## TASK TO COMPLETE
From the entries below, return only the lines starting at the one that contains "1. The hunks in order." and ending at the one that contains "new call order.", exactly as they stand.

## RECORDS FOR THIS EXERCISE
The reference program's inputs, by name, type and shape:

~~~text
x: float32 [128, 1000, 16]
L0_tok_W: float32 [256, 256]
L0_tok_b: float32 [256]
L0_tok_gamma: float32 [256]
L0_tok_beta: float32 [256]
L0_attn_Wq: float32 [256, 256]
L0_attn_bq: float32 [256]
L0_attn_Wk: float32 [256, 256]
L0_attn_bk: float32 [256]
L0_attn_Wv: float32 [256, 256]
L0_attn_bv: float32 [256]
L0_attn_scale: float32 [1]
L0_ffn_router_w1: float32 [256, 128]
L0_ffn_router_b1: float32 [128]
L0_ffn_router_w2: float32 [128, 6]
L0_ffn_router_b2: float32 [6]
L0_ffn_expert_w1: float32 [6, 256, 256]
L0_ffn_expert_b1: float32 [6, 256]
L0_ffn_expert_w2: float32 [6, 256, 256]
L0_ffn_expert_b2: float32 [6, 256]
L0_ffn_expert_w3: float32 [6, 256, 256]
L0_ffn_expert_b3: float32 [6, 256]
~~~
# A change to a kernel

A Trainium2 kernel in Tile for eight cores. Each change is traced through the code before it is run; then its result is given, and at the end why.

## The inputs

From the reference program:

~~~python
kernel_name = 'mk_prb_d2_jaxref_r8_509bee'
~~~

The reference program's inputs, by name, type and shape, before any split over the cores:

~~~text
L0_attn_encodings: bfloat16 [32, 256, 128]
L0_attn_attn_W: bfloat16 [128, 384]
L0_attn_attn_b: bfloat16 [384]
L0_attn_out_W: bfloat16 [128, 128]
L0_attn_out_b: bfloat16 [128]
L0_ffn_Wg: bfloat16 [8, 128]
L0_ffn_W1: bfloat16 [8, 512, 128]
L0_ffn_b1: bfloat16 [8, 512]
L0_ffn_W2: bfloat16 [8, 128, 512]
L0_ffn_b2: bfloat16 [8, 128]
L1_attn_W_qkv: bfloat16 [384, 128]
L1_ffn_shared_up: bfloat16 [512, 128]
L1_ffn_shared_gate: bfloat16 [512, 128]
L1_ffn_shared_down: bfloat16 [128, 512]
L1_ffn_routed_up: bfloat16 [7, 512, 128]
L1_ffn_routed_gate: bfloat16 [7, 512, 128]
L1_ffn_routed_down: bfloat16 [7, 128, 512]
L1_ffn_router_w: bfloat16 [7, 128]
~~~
...
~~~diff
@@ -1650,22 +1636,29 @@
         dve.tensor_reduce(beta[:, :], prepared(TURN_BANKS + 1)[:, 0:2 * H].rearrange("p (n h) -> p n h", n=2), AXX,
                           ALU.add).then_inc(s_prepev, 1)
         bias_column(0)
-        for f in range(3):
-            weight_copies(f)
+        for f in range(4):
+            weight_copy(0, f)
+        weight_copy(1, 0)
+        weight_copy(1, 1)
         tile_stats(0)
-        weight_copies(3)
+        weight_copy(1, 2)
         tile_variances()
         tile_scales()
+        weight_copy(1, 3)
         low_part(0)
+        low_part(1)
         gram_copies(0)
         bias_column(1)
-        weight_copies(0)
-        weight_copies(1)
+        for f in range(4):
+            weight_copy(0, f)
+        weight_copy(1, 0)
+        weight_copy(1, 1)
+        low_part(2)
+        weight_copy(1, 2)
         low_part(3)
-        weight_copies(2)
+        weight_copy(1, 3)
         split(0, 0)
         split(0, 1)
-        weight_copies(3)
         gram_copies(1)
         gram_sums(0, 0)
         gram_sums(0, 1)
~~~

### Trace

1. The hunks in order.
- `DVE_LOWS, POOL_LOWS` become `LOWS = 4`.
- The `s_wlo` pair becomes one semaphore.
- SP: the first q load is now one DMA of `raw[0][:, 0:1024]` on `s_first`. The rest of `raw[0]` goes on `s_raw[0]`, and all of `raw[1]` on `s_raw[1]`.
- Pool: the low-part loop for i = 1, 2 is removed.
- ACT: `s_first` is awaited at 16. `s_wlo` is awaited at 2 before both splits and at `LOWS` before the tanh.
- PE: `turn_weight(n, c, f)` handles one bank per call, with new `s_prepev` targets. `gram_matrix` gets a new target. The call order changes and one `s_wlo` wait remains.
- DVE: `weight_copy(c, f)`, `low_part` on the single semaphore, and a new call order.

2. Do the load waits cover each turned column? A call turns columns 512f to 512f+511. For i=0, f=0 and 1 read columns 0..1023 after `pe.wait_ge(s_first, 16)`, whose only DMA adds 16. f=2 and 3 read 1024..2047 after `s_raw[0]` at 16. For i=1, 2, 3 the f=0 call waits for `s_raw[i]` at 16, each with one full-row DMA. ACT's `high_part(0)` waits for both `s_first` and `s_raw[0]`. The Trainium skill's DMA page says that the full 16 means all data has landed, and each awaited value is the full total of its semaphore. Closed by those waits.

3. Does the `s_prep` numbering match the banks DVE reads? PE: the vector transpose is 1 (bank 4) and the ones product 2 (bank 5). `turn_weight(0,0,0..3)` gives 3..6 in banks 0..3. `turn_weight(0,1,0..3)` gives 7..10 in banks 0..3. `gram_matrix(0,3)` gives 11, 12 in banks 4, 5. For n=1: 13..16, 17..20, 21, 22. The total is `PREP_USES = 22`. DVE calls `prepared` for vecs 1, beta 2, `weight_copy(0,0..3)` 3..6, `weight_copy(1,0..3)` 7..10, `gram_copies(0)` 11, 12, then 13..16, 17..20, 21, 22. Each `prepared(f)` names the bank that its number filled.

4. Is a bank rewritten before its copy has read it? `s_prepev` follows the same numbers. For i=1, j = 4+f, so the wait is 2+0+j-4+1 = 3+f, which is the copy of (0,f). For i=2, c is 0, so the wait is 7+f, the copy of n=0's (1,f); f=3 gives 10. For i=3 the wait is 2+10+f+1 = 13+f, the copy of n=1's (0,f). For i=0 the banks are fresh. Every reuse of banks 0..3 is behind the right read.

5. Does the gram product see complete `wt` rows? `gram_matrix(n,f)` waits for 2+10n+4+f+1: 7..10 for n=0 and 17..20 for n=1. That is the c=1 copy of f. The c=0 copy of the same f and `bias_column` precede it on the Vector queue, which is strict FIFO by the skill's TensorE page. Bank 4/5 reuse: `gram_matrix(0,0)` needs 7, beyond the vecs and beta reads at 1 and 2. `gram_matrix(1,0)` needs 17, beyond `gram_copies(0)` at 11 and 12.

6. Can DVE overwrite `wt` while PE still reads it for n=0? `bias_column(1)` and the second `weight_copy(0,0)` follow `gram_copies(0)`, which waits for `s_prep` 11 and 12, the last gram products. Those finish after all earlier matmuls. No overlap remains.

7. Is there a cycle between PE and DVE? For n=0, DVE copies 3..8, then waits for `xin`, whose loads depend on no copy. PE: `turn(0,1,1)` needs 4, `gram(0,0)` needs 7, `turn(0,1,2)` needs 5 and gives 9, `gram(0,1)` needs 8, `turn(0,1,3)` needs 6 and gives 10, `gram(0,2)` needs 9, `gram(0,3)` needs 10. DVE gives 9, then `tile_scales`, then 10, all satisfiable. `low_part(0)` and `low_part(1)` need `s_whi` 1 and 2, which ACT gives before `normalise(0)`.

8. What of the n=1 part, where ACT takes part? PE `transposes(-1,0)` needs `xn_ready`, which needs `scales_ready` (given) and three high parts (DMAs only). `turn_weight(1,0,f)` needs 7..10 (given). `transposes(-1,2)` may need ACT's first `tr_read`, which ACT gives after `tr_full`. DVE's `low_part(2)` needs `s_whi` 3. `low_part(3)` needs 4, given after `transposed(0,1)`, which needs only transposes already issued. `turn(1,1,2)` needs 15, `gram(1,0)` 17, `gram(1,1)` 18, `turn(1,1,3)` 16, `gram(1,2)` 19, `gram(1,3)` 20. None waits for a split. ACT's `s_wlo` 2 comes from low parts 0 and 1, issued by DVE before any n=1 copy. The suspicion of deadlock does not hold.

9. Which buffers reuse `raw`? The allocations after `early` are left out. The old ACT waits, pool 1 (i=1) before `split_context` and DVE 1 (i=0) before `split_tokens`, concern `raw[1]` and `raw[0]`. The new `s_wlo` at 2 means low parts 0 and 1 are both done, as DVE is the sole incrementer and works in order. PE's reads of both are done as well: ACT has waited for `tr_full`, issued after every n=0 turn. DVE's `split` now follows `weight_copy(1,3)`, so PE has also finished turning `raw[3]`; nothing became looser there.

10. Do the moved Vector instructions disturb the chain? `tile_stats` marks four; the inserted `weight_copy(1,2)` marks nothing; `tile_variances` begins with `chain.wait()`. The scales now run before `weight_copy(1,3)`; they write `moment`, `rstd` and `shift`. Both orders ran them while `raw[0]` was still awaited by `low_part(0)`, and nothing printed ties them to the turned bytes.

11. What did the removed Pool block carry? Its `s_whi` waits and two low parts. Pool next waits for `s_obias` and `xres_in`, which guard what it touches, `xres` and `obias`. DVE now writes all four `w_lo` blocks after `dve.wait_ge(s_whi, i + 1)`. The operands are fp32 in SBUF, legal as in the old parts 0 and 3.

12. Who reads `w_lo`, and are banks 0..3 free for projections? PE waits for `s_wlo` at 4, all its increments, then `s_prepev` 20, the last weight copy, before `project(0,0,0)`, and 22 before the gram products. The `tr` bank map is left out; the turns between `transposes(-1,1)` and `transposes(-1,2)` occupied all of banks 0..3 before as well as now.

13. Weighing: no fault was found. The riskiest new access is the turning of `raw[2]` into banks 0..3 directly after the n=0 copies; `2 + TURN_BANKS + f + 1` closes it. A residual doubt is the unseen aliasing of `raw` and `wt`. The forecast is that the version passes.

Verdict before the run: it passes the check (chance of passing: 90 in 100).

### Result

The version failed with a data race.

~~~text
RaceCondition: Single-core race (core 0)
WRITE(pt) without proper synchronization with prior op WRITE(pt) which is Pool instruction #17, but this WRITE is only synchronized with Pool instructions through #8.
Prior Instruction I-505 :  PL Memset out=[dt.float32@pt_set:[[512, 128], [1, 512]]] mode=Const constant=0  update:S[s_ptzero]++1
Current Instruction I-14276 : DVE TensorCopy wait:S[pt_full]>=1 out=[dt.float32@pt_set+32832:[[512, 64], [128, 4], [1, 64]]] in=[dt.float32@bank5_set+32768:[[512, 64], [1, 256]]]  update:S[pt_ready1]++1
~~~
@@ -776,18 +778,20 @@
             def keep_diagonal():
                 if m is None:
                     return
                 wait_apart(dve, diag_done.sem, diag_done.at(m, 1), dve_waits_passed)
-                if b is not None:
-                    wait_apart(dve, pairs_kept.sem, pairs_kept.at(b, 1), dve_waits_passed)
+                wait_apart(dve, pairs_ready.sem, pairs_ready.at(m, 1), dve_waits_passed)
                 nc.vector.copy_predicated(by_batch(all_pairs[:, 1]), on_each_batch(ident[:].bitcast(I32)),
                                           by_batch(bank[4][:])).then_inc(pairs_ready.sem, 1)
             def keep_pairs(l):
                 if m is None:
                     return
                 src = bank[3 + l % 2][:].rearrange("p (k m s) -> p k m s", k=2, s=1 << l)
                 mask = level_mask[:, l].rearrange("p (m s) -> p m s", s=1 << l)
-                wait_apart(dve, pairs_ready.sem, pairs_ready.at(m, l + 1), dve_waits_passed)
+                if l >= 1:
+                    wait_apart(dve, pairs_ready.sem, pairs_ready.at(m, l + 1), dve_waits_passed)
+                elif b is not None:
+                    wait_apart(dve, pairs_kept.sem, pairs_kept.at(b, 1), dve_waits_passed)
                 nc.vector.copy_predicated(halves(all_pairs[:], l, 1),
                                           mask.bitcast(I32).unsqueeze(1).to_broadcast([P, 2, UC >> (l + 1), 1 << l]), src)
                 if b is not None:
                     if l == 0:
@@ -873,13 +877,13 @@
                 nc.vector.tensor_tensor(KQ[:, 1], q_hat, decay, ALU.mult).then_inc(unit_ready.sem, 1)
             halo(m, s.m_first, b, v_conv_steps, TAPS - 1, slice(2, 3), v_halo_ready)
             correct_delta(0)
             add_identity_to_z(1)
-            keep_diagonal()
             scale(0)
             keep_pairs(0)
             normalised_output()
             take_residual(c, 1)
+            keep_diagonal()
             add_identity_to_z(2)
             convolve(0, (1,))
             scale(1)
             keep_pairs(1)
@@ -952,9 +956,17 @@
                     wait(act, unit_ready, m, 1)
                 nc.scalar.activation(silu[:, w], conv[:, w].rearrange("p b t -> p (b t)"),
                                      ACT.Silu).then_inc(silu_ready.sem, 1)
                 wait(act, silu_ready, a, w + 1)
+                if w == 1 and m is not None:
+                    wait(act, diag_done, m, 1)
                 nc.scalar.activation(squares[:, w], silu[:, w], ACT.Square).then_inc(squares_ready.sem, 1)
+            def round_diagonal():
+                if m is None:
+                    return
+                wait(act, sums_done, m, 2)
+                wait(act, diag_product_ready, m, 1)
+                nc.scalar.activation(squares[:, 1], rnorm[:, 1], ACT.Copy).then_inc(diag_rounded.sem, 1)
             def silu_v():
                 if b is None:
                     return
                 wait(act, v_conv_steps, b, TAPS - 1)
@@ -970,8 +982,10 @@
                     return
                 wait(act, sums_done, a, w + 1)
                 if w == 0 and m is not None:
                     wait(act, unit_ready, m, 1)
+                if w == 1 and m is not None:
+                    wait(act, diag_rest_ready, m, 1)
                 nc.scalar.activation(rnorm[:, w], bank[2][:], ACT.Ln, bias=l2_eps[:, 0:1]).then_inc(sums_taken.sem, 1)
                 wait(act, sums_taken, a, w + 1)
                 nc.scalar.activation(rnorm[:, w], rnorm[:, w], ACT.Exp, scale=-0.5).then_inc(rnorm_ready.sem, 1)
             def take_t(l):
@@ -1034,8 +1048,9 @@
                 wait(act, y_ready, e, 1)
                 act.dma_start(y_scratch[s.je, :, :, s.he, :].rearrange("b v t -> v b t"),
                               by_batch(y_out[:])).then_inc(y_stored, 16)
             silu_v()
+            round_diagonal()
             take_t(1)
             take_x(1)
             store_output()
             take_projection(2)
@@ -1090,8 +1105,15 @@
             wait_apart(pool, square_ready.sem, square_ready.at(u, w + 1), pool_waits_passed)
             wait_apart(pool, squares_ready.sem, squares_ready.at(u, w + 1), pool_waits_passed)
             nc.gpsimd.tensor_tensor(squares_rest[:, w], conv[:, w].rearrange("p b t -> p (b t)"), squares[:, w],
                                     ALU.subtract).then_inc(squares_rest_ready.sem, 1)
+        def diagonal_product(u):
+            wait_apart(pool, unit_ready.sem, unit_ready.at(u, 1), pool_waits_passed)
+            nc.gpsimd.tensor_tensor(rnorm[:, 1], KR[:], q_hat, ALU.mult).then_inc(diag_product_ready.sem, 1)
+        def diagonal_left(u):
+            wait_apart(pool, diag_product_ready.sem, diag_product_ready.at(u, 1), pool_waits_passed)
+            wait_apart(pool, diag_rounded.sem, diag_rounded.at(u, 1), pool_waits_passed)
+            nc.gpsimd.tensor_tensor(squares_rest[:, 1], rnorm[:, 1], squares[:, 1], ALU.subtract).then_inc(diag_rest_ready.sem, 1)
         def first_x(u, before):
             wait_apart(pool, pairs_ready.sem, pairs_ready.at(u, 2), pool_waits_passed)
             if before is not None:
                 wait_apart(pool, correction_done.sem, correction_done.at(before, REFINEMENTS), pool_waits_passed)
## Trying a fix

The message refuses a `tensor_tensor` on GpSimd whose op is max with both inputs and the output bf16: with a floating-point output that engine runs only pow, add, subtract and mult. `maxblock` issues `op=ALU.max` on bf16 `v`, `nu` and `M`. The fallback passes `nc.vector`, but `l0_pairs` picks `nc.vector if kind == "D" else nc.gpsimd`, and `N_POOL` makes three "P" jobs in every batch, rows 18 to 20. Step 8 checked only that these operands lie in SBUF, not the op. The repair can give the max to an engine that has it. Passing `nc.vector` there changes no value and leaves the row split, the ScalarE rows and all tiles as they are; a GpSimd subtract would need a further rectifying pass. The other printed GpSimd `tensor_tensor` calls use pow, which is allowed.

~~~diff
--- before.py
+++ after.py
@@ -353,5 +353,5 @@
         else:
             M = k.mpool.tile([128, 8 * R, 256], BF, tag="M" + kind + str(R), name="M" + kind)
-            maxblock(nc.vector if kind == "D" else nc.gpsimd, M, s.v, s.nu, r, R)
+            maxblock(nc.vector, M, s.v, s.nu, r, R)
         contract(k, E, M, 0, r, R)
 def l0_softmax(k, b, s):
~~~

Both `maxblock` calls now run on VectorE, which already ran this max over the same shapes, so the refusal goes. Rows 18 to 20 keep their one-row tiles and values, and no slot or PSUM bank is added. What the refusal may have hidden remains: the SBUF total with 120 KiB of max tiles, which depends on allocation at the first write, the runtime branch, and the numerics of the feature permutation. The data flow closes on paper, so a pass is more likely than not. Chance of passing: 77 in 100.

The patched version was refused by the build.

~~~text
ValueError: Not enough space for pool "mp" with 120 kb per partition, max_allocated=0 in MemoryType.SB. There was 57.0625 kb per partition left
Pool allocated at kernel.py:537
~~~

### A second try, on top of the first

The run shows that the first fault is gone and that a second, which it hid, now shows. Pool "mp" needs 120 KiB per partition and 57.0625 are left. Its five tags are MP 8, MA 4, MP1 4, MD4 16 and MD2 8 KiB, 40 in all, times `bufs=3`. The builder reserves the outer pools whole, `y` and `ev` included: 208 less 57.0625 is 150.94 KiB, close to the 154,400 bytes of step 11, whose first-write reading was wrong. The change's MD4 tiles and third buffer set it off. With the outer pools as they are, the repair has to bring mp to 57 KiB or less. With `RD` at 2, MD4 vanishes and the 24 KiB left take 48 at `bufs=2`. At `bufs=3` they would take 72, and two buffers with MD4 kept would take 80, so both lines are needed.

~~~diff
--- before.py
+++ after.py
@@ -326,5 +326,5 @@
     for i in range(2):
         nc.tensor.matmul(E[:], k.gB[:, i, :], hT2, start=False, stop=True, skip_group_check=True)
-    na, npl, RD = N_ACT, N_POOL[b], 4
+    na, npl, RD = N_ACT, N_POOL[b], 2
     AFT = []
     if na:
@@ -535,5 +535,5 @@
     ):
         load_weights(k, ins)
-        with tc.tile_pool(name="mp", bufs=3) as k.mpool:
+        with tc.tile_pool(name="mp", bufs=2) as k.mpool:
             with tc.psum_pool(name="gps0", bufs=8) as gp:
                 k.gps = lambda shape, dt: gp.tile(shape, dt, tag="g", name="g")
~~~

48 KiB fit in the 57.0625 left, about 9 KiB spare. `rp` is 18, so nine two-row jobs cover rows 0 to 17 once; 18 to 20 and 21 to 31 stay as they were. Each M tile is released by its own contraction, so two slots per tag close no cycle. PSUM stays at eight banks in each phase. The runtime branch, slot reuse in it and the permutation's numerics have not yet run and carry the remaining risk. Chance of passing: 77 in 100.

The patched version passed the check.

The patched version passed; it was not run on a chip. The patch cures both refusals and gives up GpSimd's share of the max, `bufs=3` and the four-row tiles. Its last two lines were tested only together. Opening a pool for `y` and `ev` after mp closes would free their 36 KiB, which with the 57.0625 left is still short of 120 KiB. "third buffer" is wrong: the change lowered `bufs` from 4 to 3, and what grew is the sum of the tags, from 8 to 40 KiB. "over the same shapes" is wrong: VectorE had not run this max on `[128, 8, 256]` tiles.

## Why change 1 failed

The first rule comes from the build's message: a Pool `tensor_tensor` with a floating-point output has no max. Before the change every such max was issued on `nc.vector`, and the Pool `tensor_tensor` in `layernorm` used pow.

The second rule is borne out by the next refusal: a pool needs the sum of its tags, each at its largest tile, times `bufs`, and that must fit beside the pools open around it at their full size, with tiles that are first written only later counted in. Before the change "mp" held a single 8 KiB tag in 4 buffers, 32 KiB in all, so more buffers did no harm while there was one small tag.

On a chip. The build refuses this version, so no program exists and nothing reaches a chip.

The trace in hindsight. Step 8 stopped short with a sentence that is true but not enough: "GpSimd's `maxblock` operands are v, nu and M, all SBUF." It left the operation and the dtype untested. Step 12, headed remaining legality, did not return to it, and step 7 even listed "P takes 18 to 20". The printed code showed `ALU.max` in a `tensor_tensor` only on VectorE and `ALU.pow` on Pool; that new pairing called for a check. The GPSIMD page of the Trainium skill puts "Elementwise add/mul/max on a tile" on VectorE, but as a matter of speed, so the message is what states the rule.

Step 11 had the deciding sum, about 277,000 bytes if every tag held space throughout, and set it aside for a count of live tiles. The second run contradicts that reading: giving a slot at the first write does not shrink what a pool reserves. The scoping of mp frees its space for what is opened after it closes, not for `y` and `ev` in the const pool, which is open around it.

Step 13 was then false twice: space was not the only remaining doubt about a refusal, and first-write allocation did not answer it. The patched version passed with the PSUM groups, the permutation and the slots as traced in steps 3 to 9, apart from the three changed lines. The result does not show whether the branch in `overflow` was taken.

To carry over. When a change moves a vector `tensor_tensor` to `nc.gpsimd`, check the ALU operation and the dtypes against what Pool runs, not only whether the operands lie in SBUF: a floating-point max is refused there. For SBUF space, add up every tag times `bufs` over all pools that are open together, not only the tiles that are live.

## PROBLEM SOLUTION
1. The hunks in order.
- `DVE_LOWS, POOL_LOWS` become `LOWS = 4`.
- The `s_wlo` pair becomes one semaphore.
- SP: the first q load is now one DMA of `raw[0][:, 0:1024]` on `s_first`. The rest of `raw[0]` goes on `s_raw[0]`, and all of `raw[1]` on `s_raw[1]`.
- Pool: the low-part loop for i = 1, 2 is removed.
- ACT: `s_first` is awaited at 16. `s_wlo` is awaited at 2 before both splits and at `LOWS` before the tanh.
- PE: `turn_weight(n, c, f)` handles one bank per call, with new `s_prepev` targets. `gram_matrix` gets a new target. The call order changes and one `s_wlo` wait remains.
- DVE: `weight_copy(c, f)`, `low_part` on the single semaphore, and a new call order.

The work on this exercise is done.